[Date Prev][Date Next][Thread Prev][Thread Next][Date Index][Thread Index]

Re: [Condor-users] offline compute nodes and Rooster

> From: Paul Haldane
> Sent: 16 October 2010 14:24
> > > > 3.  Offline slots _should_ (I think they should, but would like
> > > confirmation) continue to appear in the output of condor_status (using
> > > -constraint Offline to just see offline slots).  In our environment
> > > they only appear for 10/20 minutes after powering off.  This isn't what
> > > I expect because OFFLINE_EXPIRE_ADS_AFTER defaults to maxint.
> > >
> > > Yes, the offline ads should remain visible in condor_status.  They
> > > should not expire in 30 minutes if you are using the default
> I've just been able to grab (using condor_status -l
> yard10.campus.ncl.ac.uk) the ADS for a machine that's unpingable (so it
> is hibernating) but still visible in condor_status output.
> I won't include all 109 lines of output here (unless that would be
> useful - full version is at
> http://www.staff.ncl.ac.uk/paul.haldane/yard10.txt).  All looks
> plausible to me apart from
> Offline = ((CurrentTime - EnteredCurrentState) >= 60 &&
>         MachineLastMatchTime =?= UNDEFINED && State =?= "Unclaimed")
> Is that correct or should it just be a simple Boolean value?
> I know why it's showing that value ("Offline = $(ShouldHibernate)" in
> the config file on the compute nodes) but perfectly willing to believe
> that it's rubbish.

I've made progress on a couple of fronts.

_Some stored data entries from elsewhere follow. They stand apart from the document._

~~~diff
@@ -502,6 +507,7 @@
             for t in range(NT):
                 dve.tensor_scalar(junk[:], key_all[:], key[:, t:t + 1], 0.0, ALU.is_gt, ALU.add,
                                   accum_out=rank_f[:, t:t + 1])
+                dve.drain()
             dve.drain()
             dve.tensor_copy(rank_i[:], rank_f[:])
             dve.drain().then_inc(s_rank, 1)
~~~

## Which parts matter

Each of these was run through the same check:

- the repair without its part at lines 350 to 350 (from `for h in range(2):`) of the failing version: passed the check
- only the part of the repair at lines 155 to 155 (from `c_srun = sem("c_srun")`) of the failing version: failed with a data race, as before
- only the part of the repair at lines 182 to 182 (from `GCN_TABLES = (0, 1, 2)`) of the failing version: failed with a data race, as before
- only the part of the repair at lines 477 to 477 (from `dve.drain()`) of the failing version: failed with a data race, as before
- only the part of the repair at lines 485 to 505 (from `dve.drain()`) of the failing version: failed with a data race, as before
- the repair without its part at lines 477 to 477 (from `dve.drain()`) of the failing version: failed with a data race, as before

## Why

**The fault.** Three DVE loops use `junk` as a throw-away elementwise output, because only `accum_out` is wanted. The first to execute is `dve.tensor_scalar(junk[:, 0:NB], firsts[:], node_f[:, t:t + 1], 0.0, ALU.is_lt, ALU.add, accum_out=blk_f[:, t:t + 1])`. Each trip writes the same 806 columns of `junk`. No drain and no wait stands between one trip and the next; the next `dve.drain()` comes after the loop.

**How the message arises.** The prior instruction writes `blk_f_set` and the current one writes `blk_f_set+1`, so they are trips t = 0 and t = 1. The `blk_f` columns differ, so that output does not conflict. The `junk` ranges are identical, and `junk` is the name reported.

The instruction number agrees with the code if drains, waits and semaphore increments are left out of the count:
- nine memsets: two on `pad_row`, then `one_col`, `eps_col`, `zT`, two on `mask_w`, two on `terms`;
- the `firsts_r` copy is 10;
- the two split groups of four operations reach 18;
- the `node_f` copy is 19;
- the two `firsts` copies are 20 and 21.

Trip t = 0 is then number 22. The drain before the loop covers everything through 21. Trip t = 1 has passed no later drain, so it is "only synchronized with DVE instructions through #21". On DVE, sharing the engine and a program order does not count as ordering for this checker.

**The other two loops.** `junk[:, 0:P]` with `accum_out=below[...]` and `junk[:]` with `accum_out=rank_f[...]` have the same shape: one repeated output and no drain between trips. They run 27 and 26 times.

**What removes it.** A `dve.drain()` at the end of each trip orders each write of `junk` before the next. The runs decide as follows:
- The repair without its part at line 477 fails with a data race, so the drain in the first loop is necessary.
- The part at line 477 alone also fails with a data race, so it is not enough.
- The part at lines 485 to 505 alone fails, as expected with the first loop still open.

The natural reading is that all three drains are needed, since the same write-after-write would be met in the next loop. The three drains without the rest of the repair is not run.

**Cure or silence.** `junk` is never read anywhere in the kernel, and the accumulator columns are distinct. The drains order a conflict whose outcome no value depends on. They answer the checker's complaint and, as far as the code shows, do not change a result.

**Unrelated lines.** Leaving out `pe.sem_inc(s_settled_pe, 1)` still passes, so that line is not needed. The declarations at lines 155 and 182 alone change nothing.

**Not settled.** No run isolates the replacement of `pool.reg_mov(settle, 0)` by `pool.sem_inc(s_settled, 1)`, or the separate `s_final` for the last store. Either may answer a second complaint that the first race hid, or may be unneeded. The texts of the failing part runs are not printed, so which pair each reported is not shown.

1. Realised that we'd changed ROOSTER_UNHIBERNATE to a daft setting.

We had

 ROOSTER_UNHIBERNATE = Unhibernate && Offline =?= False

... which I don't think would ever match.  Changing it to the default value of 

 ROOSTER_UNHIBERNATE = Unhibernate && Offline == True

... worked better but because I don't think we're setting Unhibernate properly yet I've currently got 


2. Hacked together a script using condor_advertise to publish ADS for offline machines.  This works and with the sensible setting for ROOSTER_UNHIBERNATE leads to hibernating machines being woken up by Rooster to service jobs.   Remaining problem was that the ADS disappeared after about 20 minutes.  Bit more poking around took me back to Ian's message to the list (https://lists.cs.wisc.edu/archive/condor-users/2010-January/msg00148.shtml).  Adding ClassAdLifetime to the published AD seems to have done the trick (at least the test machine has stayed visible for over 25 minutes).

I think this leads me to what I need to do to make this work without the external script - just need to set ClassAdLifetime on the compute nodes to something useful (currently using 2 days).  Once we've got that I think the only remaining issue is our power management system sometimes not noticing Condor activity (but that's definitely a local problem).